Assigned task: Show every line in the entries below where the word "memset" appears.

----- Extracted entries -----

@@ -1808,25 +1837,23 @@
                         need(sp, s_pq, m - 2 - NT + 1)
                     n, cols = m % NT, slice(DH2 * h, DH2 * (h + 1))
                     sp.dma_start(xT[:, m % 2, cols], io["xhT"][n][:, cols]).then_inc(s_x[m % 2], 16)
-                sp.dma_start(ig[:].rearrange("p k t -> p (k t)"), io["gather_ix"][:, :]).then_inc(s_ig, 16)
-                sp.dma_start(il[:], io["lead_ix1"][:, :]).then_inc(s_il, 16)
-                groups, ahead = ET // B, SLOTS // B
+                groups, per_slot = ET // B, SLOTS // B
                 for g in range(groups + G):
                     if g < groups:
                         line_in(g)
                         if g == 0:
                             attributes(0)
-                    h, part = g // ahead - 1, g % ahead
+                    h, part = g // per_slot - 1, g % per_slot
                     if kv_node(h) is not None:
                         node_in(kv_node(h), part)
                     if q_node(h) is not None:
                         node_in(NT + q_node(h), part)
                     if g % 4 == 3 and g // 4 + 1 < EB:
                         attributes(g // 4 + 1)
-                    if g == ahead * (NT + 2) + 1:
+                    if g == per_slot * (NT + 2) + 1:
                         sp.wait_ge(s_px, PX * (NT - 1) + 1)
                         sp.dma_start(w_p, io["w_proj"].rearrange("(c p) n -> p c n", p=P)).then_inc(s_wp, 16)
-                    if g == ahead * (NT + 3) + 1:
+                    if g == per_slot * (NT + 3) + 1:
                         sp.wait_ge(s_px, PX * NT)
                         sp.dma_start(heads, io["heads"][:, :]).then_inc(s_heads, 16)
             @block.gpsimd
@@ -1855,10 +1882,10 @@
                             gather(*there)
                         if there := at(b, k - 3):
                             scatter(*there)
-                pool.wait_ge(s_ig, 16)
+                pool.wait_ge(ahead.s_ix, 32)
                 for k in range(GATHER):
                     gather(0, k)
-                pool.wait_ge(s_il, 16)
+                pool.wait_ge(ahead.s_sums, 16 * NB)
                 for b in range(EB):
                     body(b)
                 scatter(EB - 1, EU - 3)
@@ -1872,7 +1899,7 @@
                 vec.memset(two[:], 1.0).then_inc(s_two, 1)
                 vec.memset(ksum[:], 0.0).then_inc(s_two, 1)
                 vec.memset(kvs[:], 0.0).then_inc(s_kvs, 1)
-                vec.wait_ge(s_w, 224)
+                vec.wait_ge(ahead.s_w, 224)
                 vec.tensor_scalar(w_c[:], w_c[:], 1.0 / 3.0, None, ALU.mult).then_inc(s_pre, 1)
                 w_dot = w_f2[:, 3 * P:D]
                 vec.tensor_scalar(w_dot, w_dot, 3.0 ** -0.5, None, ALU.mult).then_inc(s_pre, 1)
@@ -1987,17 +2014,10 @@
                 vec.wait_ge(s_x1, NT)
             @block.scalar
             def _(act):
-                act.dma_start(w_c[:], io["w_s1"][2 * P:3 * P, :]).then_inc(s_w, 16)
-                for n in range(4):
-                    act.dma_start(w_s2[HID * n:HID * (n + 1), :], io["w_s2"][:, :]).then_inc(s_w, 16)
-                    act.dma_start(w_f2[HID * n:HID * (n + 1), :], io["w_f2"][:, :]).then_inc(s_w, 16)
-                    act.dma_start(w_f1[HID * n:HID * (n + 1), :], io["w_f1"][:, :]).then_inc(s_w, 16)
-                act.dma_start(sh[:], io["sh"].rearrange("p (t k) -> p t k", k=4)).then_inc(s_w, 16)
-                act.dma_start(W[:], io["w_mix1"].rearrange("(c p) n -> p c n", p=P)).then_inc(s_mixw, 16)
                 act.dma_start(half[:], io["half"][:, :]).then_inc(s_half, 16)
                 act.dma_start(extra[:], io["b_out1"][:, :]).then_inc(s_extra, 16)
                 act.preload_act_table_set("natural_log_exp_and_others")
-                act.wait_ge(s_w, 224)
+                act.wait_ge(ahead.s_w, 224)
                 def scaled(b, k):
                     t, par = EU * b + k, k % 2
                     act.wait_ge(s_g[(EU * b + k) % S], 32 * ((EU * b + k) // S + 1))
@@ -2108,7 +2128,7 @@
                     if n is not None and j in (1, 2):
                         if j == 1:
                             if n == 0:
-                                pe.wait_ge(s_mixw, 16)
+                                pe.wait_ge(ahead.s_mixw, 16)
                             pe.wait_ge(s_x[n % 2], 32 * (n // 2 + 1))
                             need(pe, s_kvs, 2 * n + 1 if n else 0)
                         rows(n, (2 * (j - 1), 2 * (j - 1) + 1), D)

-----

Task response:
                 vec.memset(two[:], 1.0).then_inc(s_two, 1)
                 vec.memset(ksum[:], 0.0).then_inc(s_two, 1)
                 vec.memset(kvs[:], 0.0).then_inc(s_kvs, 1)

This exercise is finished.